"The program that provides the G in AGI is bound to be simple, because we know it is simple in humans, because we only differ slightly from chimpanzees. That thing that is causing the generality must be a relatively simple program, only a few K or only a few tens of K."
– David Deutsch to Sam Harris, on X, A YouTube video from June 18, 2025
David Deutsch refers to the human–bonobo difference as an 'idealized delta program'—the minimal code that transforms a chimp's mind into our own. Until recently, we assumed human uniqueness sprang from extra genomic 'code.' Yet new research shows we lost, rather than gained, critical sequences—suggesting that subtraction, not accretion, unlocked our distinct intelligence.
Pruning the genome—and the model
According to a study in Science by researchers at Yale and the Broad Institute 10,032 missing pieces of DNA — which are present in the genomes of other mammals — are missing in all humans. In other words: as little as 26 kb was pruned! (1)
Our ability to speak, create symphonies, and imagine the cosmos arises because 10,032 segments were removed—not appended—to the human genome. This deletion does not merely remove information—it frees and redirects existing elements to yield genuinely new functions. (2)
In AI, every compression method—pruning, quantization, distillation, tensor factorization—asks, 'What can we shed without loss of function?' The answer often reveals the core of what truly matters.
We need more systematic 'ablation' studies (removing components to see what remains). In biology this might mean targeted gene knockouts; in AI, it would be pruning, quantization and distillation (together and in this order), followed by performance audits.
Just as neural nets improve through pruning, societies accumulate conceptual debris—outdated laws, clickbait, conspiracy theories—until a cultural pruning becomes inevitable.
Fortunately, every era rediscovers its balance by stripping away the ephemera. The French Encyclopédie (3) stripped mystical rhetoric to clarify human rights and became the groundwork for the Declaration of the Rights of Man and of the Citizen (1789). The "divine right of kings" was over.
But who decides which ideas survive the pruning?
On‑device AI, running locally on each user's hardware, offers the answer. By moving the first layer of filtering out of centralized servers and into millions of individual devices, we crowdsource what "matters" in real time. Each user's model flags, upvotes, or refines raw insights—and this collective signal becomes the meta‑distiller's input. Only once the crowd has winnowed the noise do our algorithms perform the final, surgical subtraction.

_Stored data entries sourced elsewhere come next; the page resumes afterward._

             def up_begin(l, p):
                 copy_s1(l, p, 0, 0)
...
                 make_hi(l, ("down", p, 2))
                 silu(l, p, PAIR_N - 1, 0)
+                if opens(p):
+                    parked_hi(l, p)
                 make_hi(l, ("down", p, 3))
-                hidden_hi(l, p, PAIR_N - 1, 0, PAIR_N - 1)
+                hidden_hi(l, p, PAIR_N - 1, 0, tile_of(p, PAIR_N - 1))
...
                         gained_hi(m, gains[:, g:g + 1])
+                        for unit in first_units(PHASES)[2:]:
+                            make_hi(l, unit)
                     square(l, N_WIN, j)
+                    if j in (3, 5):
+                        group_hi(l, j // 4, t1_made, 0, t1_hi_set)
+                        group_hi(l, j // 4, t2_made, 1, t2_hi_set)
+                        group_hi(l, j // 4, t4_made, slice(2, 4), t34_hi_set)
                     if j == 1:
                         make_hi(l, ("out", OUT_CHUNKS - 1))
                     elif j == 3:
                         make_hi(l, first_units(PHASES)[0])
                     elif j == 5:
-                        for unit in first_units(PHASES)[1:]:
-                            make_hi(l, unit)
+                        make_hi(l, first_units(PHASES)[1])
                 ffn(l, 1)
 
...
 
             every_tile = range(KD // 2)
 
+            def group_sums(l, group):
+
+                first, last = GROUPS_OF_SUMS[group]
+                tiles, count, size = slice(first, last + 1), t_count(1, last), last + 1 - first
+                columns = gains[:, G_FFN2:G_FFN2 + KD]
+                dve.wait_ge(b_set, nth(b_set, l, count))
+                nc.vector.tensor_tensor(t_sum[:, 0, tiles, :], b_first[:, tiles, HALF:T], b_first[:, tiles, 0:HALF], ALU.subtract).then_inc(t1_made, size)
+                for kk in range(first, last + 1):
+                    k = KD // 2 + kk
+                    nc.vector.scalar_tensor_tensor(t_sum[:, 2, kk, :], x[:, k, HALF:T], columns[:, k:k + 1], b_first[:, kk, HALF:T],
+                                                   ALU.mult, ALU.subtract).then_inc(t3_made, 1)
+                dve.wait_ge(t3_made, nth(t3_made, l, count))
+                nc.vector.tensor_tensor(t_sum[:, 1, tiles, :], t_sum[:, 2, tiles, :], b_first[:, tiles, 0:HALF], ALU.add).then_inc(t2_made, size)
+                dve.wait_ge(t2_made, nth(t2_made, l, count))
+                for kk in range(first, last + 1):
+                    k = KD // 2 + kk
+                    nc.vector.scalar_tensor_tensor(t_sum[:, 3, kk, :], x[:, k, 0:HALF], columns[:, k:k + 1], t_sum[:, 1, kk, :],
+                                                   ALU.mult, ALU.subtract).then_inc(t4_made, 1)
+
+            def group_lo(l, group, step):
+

If subtraction is understanding, and decentralization the way to choose what to subtract, then our next step is clear: strip away the noise—first by the crowd, then by our algorithms—and rediscover what truly matters.
Our challenge isn't building ever‑larger models—it's learning when to cut away the excess. In subtraction lies the next leap to true understanding.
"Perfection is achieved, not when there is nothing more to add, but when there is nothing left to take away."
–– Antoine de Saint‑Exupéry
References:

1. 10,032 human-specific conserved deletions (hCONDELs) is approximately 26 kb (25,682 base pairs).
2. Even "simple" deletions can rewire gene regulation, reconfigure chromatin topology, or generate new protein architectures. With the lottery ticket hypothesis in AI, we can prune (remove) certain weights of the trained network and find a smaller network that works almost as well as the full network.
3. The Encyclopédie (Denis Diderot) is most famous for representing the thought of the Enlightenment: "to change the ways people think" (1751–1772).